Half of public sector managers surveyed say that they would struggle to identify efficiency savings, despite imminent budget cuts to be announced in the Government's Comprehensive Spending Review.
This is according to research by the Institute of Leadership & Management (ILM), which also found that two-thirds of bosses in the public sector do not feel fully prepared to deal with the cutbacks.
The vast majority (85%) of managers surveyed believe that cuts in the public sector will reduce the quality and level of frontline public services.
Penny de Valk, chief executive of ILM, said: "Managers will need to think strategically and make some difficult decisions if they are to achieve the savings required by the Treasury.
"Though a significant proportion of managers we surveyed recognised that efficiency savings could be implemented relatively easily, a high proportion feel there is little room for change."
More than a quarter (27%) of public sector managers surveyed say that they expect their jobs to be under threat following the spending review and nearly half (47%) believe that the changes will make their jobs harder or more stressful.
During a protest rally against the planned budget-cuts today, the TUC argued that the Government is ignoring credible alternatives.

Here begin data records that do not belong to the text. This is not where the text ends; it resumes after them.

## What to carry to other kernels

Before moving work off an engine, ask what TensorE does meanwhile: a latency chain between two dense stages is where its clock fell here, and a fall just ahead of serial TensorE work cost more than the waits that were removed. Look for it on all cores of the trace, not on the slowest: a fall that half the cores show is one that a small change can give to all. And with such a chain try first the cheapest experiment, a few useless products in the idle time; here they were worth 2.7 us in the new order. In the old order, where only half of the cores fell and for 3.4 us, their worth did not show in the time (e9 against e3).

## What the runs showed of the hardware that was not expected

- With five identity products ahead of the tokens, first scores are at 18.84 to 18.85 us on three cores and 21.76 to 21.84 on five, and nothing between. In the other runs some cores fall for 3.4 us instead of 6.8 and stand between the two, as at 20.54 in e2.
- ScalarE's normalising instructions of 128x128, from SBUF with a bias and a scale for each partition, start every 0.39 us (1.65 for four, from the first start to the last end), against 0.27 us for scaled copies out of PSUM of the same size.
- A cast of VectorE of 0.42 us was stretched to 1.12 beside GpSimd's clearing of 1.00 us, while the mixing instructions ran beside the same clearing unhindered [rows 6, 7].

Brendan Barber, TUC general secretary, said: "Economic experts across the spectrum warn us that the cuts are too deep and too rapid.
"At worst the cuts will plunge us back into recession. And at best they will condemn us to lost years of high unemployment and growth so weak that the deficit may well stay high."
The ILM surveyed 806 public sector managers of different levels from local government, health, education and other government departments.